Lucien Stephen Crandall (May 4, 1844 – February 4, 1919) was an American inventor of typewriters, adding machines and electrical devices. Crandall gave his name to several typewriters, and he was also involved in the development of various machines, such as the project to produce the Hammond design at the Remington factory, or later the International typewriter.

==Early life==
Born in Portlerane, Broome County, New York, Crandall was a descendant on his mother's side of Joseph Warren. He served as a private for three years during the American Civil War, surviving twelve major battles without injury.

==Career==
In 1873, Crandall was employed as a salesman by James Densmore and George W. Yost of New York. Densmore and Yost had licensed Christopher Sholes and Carlos Glidden's patents and had established a contract with E. Remington and Sons to manufacture them. They gave Crandall the necessary tools and set him to work to perfect the typewriter. Crandall soon worked out an oscillating typebar which he obtained a patent for; this prints capital and lowercase characters by shifting the platen, and was later used in Remington typewriters.

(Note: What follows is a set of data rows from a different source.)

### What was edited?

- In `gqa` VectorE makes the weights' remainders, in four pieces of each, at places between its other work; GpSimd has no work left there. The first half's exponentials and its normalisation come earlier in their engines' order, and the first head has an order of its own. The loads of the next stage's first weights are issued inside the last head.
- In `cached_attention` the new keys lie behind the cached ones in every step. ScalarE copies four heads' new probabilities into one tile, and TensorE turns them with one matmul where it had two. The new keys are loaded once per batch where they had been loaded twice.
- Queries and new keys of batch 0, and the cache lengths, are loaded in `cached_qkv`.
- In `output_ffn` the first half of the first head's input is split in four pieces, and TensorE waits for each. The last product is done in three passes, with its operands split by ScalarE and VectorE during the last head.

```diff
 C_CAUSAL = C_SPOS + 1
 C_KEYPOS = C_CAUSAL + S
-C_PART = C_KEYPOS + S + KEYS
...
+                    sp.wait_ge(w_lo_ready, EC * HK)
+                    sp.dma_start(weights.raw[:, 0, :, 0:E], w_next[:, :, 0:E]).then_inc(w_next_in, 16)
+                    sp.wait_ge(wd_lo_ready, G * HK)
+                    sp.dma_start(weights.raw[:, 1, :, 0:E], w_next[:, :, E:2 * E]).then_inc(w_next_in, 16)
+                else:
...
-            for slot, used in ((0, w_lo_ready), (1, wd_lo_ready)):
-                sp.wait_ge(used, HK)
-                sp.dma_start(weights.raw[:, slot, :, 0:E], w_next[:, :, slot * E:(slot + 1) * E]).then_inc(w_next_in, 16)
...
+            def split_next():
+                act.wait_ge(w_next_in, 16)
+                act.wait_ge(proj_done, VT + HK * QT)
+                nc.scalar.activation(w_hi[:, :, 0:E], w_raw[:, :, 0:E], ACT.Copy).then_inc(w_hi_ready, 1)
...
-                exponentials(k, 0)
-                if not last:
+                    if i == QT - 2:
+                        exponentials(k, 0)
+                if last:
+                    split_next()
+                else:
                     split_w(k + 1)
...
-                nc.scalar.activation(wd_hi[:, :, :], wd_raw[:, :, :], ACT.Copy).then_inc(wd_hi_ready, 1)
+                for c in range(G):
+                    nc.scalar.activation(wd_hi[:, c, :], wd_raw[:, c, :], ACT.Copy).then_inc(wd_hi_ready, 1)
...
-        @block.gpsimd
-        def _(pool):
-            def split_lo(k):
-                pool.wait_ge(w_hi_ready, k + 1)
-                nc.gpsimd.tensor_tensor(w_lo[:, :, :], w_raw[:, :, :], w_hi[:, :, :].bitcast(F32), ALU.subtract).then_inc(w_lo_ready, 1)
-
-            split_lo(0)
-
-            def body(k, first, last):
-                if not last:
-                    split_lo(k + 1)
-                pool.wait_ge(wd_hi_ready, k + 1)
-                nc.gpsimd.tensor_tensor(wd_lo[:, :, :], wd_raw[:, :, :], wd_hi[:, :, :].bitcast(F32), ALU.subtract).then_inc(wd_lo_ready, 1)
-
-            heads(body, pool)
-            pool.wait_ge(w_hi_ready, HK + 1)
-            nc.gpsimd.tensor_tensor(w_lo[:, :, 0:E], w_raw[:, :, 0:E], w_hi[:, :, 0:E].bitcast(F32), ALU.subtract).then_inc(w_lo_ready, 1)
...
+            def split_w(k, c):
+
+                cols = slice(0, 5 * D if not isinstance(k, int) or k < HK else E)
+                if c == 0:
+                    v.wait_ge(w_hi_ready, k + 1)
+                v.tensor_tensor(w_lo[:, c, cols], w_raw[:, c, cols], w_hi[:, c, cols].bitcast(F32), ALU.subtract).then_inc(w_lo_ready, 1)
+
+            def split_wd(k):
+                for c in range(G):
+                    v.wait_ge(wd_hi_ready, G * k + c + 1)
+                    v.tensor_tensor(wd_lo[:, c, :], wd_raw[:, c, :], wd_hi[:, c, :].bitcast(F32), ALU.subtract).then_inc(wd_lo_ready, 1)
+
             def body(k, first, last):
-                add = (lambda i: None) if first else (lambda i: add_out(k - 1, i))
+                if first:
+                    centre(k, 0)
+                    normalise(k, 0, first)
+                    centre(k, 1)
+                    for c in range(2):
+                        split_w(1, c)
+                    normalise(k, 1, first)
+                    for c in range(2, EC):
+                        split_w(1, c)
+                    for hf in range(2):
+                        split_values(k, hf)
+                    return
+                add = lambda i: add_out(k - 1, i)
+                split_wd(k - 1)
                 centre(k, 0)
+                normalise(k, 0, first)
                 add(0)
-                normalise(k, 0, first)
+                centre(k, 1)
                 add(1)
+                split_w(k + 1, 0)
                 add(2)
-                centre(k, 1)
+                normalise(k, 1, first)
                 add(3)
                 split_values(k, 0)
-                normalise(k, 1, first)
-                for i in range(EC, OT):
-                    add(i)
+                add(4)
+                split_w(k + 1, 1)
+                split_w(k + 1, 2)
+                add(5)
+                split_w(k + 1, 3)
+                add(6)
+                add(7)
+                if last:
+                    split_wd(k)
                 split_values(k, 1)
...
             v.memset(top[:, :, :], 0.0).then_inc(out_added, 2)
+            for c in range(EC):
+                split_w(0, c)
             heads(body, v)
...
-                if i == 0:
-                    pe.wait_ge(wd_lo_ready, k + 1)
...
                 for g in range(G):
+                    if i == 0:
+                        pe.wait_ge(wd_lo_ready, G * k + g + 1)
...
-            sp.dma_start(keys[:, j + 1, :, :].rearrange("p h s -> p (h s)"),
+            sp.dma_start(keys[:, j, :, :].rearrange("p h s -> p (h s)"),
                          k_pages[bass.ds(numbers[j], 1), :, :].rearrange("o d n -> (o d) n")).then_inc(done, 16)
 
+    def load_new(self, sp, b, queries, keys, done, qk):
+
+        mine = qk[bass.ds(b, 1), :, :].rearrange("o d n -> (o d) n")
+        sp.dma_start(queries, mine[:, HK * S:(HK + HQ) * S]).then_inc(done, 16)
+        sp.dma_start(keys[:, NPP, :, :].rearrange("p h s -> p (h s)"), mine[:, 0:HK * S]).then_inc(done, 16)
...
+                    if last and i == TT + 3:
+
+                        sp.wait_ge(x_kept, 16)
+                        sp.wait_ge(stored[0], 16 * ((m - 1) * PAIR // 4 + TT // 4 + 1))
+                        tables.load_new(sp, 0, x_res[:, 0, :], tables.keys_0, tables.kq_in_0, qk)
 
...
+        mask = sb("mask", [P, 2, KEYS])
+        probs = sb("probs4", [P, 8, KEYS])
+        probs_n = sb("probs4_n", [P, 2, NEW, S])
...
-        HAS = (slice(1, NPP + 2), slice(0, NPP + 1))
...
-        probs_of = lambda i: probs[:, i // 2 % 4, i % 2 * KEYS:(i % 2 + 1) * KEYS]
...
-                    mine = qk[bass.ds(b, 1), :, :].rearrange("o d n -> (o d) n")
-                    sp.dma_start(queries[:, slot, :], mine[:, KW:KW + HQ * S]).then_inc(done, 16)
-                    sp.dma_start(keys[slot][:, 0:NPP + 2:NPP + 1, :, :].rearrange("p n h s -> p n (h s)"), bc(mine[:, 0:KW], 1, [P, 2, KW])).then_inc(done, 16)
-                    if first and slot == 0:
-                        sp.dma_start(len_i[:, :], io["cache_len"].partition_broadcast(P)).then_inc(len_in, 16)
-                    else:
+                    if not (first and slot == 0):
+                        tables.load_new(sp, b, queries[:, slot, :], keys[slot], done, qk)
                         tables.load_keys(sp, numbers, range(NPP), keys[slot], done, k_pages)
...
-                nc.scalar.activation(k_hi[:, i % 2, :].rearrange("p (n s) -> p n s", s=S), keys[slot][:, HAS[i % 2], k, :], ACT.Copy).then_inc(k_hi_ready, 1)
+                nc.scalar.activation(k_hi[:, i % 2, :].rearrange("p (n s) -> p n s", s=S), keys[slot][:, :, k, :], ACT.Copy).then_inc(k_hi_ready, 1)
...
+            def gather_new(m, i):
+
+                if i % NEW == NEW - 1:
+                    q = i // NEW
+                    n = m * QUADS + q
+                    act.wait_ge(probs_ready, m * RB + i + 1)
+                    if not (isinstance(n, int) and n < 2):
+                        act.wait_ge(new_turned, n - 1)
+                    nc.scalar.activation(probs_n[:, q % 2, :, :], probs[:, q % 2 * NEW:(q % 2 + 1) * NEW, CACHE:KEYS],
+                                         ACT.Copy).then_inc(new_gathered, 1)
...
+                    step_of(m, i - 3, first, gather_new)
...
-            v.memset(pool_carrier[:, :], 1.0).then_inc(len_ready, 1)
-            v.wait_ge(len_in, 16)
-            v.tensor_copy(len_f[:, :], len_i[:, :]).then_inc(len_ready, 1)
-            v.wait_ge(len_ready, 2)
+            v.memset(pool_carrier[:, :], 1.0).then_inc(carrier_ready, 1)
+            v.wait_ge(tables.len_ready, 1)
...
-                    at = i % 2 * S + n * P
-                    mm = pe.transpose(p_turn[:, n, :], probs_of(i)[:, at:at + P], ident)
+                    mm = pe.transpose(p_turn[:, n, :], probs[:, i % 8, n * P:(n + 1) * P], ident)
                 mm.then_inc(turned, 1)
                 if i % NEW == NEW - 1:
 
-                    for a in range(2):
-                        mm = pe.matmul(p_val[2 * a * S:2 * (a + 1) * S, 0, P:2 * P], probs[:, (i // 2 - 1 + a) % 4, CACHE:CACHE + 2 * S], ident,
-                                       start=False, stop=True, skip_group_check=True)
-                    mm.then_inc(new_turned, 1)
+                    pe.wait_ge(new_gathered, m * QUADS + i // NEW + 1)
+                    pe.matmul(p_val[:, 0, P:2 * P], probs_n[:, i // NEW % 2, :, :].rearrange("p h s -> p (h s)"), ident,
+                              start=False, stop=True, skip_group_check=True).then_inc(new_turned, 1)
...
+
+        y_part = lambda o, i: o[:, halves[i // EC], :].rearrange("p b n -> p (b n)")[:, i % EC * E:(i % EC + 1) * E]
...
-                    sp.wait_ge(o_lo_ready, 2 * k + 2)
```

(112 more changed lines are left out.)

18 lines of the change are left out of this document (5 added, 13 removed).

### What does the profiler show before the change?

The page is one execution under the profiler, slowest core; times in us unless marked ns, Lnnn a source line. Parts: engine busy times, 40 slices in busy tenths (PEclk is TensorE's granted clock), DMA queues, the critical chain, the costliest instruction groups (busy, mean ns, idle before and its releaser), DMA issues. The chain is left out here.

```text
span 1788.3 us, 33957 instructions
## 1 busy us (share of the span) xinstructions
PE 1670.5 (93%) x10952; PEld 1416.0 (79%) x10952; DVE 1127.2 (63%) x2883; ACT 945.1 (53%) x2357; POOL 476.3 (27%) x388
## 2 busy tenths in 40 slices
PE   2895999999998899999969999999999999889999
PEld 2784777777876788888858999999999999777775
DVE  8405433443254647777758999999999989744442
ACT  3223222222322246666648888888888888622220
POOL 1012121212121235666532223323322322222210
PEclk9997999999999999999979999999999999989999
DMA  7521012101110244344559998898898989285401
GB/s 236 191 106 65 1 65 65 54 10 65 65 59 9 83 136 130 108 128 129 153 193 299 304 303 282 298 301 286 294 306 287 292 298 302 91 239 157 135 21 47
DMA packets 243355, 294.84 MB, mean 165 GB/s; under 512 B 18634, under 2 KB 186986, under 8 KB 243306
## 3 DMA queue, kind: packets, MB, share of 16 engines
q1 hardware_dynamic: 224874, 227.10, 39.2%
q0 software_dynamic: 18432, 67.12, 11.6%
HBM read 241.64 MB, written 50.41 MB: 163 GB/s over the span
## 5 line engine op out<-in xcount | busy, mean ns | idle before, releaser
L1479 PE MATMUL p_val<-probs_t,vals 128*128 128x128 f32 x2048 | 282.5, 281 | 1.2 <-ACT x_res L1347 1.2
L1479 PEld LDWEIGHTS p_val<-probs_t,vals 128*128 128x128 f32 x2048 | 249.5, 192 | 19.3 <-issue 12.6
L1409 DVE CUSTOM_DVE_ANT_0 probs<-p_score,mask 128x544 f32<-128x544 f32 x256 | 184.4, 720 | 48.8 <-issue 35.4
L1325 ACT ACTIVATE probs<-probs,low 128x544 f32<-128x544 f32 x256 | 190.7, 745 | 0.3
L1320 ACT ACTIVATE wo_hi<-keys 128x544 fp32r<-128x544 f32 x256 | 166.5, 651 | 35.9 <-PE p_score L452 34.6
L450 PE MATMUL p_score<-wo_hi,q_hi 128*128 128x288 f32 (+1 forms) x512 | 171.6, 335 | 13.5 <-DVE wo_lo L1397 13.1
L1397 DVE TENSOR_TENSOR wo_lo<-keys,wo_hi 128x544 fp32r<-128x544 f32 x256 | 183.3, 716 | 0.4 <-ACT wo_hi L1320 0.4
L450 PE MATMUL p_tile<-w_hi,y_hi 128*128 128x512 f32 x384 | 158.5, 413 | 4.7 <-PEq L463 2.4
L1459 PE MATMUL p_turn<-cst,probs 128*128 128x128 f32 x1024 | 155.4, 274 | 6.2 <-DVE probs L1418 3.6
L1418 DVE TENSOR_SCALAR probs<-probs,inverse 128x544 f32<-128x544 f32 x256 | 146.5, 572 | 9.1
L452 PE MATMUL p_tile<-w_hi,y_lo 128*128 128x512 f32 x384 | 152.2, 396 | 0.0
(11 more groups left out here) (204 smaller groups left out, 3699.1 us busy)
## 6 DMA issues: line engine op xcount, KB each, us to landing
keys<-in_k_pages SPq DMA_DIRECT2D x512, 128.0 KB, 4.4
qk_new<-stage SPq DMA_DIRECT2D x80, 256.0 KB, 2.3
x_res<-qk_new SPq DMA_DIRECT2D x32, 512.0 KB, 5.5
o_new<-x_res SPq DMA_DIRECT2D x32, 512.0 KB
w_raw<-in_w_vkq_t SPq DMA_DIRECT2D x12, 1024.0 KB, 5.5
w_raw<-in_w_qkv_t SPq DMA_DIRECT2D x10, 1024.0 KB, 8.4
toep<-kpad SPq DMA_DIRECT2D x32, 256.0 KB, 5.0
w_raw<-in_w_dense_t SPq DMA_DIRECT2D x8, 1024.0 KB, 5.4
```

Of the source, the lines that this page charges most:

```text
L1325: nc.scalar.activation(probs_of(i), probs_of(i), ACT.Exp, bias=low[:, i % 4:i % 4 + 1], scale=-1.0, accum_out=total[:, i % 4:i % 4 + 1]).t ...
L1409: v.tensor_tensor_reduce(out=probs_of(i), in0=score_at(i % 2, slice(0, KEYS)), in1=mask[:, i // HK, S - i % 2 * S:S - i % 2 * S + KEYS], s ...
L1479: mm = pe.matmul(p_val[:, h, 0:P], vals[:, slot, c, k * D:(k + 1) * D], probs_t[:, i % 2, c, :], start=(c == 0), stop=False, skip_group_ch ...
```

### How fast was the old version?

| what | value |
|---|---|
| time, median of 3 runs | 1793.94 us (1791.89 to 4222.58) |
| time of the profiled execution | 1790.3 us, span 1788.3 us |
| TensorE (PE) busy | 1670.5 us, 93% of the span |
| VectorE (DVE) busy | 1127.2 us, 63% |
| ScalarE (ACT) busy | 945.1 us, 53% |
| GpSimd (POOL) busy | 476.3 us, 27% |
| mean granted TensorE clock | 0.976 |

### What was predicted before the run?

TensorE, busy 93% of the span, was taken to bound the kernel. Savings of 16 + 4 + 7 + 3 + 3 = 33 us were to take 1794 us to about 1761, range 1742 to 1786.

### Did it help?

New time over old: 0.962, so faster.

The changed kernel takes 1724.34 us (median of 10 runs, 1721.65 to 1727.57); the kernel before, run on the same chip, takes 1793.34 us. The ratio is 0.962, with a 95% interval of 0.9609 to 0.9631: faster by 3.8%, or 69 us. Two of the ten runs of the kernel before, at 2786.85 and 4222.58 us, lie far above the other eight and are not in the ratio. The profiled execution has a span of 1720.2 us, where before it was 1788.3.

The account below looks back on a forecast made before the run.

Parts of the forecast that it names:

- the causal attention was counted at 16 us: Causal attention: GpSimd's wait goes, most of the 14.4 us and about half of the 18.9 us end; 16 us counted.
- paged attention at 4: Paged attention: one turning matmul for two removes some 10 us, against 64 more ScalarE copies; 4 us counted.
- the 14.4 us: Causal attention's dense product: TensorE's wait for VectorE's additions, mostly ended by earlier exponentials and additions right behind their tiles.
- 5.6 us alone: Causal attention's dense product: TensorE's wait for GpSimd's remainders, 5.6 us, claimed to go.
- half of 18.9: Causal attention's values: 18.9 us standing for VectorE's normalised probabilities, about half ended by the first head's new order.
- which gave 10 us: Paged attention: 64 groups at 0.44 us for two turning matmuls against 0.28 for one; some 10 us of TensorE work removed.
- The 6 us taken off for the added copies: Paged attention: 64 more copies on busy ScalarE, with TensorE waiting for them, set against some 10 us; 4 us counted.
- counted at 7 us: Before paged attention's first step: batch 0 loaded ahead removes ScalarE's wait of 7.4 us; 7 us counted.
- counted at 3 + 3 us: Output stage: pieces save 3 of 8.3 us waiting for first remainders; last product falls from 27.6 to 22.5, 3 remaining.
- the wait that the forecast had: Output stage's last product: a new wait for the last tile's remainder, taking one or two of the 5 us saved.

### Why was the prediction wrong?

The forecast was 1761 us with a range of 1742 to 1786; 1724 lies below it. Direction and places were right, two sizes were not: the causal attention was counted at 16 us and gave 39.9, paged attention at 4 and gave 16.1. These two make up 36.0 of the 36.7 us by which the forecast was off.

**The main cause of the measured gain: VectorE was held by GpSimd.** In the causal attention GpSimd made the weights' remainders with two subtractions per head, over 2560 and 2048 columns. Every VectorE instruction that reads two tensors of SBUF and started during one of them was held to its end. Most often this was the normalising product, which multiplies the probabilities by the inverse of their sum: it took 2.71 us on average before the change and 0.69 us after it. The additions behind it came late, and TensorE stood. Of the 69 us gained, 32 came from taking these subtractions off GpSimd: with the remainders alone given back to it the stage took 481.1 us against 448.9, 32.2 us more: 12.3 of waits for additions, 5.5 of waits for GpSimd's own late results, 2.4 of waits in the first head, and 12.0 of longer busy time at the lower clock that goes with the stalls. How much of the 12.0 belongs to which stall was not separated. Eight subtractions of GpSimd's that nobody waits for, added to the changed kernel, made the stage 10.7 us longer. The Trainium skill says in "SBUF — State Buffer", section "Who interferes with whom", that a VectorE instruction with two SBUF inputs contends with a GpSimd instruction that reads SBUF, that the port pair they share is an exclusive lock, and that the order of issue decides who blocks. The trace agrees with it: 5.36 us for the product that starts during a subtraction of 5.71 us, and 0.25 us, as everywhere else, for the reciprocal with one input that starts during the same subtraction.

Crandall assigned half of his patent to Densmore and Yost. After leaving the company and inventing his own typewriter, he started negotiations with E. Remington and Sons for the sale of the other half of his patent. Densmore learned of this, and wrote a letter to Remington denouncing Crandall as a "liar, scoundrel, a dishonest and immoral man". Crandall then brought an action against Densmore for defamation of character, claiming $100,000 in damages, saying that the letter had caused his negotiations with Remington to fail. Densmore's defense was that the charges made in his letter were all true.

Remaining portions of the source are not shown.